Путь всякой плоти. Роман - страница 3
Таково было многообещающее начало жизненной карьеры Джорджа. Теперь он одевался более модно, чем прежде, а некоторая деревенская простота манер и речи, усвоенная в Пэйлхэме, исчезла без следа так стремительно, что вскоре уже стало невозможно обнаружить следы того, что он был рожден и воспитан в иной среде, чем та, какую принято называть образованной. Мальчик проявлял большое старание в работе и более чем оправдал благоприятное мнение, составленное о нем мистером Фэйрли. Иногда мистер Фэйрли отпускал его на несколько дней в Пэйлхэм, и вскоре родители заметили, что он приобрел вид и манеру речи, отличные от тех, с какими покинул Пэйлхэм. Они гордились им и быстро поняли свое место, отказавшись от всякой видимости родительского контроля, в котором и в самом деле не было никакой нужды.
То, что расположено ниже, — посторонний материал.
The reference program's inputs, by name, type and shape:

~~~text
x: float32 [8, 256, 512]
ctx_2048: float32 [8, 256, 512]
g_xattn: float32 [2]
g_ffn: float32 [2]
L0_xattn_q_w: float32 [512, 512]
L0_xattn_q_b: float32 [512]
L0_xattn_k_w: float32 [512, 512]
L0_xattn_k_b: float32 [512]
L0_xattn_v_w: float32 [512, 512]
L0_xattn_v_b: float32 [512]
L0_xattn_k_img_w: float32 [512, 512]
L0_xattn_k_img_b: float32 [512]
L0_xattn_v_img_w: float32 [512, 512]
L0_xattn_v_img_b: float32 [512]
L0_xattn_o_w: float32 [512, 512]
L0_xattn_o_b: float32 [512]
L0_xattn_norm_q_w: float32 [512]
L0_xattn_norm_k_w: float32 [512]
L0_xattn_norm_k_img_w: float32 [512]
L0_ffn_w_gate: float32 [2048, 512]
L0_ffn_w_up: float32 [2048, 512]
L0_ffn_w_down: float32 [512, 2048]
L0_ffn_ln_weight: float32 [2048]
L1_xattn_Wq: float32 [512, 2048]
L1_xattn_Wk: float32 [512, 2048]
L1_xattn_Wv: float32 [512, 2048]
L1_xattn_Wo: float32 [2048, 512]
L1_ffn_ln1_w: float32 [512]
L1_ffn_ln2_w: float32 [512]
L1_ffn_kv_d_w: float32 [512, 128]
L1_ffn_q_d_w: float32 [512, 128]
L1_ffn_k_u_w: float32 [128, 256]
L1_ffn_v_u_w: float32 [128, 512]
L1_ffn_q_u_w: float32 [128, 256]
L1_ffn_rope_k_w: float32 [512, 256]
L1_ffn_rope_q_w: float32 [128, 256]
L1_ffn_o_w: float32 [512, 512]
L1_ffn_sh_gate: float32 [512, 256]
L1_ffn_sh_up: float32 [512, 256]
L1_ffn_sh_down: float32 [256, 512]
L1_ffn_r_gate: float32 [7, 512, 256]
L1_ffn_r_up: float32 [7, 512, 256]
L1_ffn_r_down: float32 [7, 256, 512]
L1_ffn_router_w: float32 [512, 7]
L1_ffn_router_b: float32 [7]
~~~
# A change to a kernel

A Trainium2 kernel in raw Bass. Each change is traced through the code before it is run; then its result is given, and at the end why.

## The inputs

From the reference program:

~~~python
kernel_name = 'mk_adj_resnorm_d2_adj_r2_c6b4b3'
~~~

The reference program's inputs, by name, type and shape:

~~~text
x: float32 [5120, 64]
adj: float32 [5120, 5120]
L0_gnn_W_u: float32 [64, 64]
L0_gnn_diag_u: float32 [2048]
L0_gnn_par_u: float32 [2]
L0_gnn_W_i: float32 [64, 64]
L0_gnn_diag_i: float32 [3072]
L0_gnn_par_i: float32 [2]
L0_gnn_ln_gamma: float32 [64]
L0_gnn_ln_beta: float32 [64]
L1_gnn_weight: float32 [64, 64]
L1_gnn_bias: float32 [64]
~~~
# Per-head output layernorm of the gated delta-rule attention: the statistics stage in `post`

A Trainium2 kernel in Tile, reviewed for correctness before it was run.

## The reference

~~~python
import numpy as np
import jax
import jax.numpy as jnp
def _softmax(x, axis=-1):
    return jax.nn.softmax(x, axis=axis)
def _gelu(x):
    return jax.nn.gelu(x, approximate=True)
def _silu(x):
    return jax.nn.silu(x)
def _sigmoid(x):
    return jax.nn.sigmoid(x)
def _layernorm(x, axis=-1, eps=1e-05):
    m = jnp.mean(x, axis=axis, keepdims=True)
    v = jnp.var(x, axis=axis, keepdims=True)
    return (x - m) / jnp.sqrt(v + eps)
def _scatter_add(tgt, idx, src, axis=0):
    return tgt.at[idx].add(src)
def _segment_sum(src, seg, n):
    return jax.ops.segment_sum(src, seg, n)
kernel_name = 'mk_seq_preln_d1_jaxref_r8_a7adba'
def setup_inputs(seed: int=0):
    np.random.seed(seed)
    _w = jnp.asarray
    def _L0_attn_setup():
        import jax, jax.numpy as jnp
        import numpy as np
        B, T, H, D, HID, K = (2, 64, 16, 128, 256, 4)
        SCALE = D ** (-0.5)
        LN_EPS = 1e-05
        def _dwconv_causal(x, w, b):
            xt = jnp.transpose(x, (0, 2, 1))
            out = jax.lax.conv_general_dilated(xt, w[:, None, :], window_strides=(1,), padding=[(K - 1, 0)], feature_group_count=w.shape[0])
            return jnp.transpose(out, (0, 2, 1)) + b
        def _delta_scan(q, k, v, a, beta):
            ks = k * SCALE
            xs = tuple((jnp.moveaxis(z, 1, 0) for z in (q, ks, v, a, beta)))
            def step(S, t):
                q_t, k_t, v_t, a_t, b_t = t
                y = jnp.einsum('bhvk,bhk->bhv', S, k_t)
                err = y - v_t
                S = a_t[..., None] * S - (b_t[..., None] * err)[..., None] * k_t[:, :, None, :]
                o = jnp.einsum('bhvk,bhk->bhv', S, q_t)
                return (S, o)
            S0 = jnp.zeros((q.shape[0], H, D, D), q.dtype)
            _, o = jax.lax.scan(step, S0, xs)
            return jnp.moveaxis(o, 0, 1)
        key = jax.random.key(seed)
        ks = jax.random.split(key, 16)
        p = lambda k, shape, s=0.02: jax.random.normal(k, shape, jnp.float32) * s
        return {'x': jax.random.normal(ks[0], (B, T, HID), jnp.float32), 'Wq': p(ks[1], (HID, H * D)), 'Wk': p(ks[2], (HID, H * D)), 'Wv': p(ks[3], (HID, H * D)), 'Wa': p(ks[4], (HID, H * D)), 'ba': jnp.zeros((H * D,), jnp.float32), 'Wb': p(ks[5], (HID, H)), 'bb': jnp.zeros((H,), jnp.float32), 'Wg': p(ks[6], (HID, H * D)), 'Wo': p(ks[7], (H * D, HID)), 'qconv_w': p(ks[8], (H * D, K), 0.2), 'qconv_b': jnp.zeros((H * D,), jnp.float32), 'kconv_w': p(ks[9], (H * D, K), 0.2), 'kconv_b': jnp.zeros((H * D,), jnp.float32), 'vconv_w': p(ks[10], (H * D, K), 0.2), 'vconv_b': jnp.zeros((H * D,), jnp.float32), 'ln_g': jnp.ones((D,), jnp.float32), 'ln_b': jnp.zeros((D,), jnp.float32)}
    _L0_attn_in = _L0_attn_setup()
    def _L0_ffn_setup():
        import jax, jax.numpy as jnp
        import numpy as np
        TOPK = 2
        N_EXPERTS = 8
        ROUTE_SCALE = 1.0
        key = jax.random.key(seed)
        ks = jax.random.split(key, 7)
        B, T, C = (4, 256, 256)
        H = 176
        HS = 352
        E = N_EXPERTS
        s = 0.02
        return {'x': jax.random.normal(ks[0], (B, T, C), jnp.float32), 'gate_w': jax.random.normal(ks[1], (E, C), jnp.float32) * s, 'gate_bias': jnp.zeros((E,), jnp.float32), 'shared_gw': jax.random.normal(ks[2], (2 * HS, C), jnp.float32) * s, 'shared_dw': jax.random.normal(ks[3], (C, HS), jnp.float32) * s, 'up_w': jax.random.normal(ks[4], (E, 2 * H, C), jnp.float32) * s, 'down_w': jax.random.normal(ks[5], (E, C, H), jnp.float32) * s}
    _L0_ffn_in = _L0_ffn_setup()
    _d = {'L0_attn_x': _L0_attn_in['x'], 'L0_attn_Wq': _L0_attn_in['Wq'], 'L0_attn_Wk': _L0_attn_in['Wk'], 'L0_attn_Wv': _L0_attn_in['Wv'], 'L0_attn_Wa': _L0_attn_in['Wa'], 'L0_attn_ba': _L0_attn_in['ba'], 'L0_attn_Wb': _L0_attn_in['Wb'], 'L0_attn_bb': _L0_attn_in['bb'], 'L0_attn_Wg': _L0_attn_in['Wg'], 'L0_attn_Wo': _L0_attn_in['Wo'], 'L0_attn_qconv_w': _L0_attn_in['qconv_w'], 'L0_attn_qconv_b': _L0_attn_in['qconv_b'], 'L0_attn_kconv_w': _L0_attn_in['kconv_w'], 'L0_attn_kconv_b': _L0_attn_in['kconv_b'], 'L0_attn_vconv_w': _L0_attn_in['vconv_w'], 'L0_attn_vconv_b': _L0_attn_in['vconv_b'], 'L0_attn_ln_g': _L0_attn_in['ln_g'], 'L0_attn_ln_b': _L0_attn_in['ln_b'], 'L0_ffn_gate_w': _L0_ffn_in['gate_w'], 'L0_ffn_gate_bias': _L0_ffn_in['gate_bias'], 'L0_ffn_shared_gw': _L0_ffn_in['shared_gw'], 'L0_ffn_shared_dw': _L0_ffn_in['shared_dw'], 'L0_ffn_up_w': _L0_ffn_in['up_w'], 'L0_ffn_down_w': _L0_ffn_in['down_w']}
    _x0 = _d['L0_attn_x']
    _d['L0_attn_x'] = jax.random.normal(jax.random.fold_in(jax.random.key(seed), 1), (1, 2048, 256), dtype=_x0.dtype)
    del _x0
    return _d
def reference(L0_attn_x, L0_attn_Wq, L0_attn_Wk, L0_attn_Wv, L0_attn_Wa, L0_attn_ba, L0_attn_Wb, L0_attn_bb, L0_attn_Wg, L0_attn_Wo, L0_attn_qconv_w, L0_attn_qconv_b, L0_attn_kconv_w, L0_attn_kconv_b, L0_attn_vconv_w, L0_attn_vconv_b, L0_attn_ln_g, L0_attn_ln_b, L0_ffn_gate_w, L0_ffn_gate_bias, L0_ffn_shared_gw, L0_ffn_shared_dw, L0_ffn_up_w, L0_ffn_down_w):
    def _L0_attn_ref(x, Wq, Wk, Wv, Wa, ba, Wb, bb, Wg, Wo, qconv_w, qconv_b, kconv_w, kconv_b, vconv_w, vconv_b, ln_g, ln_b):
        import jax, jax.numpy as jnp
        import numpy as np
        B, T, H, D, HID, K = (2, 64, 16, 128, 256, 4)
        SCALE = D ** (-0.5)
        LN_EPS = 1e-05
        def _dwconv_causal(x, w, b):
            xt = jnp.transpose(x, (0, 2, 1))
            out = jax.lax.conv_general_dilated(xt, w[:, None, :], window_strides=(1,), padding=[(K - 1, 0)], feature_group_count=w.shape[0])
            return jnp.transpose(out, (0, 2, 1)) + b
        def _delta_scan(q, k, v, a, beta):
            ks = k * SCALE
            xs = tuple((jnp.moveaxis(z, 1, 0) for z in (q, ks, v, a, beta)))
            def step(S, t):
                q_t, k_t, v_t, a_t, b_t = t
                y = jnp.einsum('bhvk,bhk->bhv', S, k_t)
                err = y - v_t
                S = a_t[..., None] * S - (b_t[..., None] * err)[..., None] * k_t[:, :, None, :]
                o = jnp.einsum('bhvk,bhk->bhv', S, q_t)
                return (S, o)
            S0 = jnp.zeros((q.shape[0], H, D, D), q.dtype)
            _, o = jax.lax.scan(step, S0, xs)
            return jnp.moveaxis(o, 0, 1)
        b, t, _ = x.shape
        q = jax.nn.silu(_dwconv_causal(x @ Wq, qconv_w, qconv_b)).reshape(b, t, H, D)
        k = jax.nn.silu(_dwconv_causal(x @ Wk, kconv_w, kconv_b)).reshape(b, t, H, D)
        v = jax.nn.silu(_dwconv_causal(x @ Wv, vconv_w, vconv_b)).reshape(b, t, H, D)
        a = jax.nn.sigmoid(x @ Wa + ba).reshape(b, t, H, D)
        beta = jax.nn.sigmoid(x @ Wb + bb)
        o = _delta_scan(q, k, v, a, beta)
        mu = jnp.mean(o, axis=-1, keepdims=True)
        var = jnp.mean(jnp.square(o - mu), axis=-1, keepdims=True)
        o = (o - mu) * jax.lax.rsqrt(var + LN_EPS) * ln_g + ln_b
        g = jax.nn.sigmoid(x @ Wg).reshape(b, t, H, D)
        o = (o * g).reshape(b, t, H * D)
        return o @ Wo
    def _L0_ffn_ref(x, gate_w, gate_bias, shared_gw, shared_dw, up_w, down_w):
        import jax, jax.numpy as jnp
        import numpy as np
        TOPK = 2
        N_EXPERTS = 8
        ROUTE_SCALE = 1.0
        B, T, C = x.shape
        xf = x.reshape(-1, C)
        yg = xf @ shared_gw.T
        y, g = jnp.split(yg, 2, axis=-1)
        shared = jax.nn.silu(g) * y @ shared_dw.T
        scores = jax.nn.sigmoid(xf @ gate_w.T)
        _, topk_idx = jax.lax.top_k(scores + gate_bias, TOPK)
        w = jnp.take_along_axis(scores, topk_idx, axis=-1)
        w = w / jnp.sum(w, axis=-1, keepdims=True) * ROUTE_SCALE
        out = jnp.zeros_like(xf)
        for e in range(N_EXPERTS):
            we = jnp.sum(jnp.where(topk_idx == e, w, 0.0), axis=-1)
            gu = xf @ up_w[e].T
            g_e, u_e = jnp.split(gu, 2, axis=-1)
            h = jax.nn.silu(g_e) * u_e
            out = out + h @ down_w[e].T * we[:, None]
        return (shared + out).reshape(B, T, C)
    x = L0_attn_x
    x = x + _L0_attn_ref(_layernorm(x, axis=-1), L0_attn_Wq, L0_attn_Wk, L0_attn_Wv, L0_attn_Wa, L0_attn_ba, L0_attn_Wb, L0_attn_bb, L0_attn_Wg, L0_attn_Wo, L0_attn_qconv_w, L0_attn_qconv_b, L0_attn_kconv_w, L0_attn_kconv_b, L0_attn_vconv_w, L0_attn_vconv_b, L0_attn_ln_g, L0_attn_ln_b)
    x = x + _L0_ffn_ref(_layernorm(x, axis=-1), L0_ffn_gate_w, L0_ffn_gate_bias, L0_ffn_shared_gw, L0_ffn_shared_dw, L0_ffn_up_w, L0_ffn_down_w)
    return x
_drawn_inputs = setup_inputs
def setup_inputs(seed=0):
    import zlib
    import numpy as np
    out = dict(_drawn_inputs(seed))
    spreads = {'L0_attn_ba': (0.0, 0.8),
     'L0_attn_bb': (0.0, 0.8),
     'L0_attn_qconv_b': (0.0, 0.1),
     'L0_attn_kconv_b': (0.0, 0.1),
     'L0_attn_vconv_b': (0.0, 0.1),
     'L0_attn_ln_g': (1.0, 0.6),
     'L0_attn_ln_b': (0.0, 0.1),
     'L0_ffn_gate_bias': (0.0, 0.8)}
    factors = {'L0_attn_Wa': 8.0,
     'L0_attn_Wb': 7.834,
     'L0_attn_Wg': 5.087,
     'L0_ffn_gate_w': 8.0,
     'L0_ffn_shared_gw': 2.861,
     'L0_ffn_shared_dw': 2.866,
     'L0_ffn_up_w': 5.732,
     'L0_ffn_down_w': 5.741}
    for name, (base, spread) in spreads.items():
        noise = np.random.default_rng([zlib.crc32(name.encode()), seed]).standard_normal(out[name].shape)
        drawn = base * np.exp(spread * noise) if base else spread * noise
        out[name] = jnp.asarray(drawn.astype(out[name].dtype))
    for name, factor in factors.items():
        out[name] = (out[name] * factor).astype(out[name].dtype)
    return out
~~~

Джордж, в свою очередь, был всегда к ним добр и до конца жизни сохранял к отцу и матери теплое чувство, какого, по-моему, не испытывал более ни к одному мужчине, женщине или ребенку.
Посещения Джорджем Пэйлхэма никогда не бывали длительными, так как расстояние от Лондона составляло менее пятидесяти миль, и поскольку имелся прямой дилижанс, то поездка не представляла труда. Вследствие краткости встреч ощущение новизны не успевало изгладиться ни у молодого человека, ни у его родителей. Джорджу нравились свежий деревенский воздух и зеленые поля – после сумрачности, к которой он так долго привыкал на Патерностер-роу, являвшей собой тогда, как и теперь, скорее узкий темный переулок, чем улицу. Помимо удовольствия видеть знакомые лица фермеров и деревенских жителей, ему нравилось также показать себя и услышать похвалы тому, что он превратился в такого видного и удачливого молодого человека, ибо он был не из тех юношей, кто таит свои успехи под спудом. Дядя заставил его по вечерам заниматься латынью и греческим. Эти языки дались ему легко, и он быстро овладел тем, на что у многих мальчиков уходят годы. Полагаю, познания наделяли его самоуверенностью, которая обнаруживалась независимо от того, хотел он этого или нет. Во всяком случае, скоро он начал изображать из себя знатока литературы, а от этого недалеко было и до признания себя знатоком искусства, архитектуры, музыки и всего прочего. Подобно своему отцу, он знал цену деньгам, но при этом был более тщеславен и менее щедр, чем отец: уже юношей был этаким обстоятельным малым и взял себе за правило руководствоваться принципами, испробованными на личном опыте и себя оправдавшими, а не теми глубокими убеждениями, которые у его отца были настолько естественны, что он даже не отдавал себе в них отчета.
Его отец, как я уже говорил, им восхищался и предоставил ему идти своим путем. Сын все более от него отдалялся, и отец без лишних слов отлично это понимал. По прошествии нескольких лет он усвоил привычку надевать свою лучшую одежду всякий раз, как сын приезжал навестить его, и не позволял себе сменить ее на обычный костюм до тех пор, пока молодой человек не отправлялся обратно в Лондон. Думаю, старый мистер Понтифекс наряду с гордостью и любовью испытывал также некоторый страх перед сыном, как перед существом, ему совершенно непонятным, чей образ мыслей, несмотря на внешнее согласие, был, тем не менее, чужд его собственному. Миссис Понтифекс ничего подобного не чувствовала; для нее Джордж был чистым и абсолютным совершенством, и она с удовольствием отмечала, или ей так казалось, что и чертами лица, и характером он походит более на нее и ее родственников, чем на ее мужа и его родных.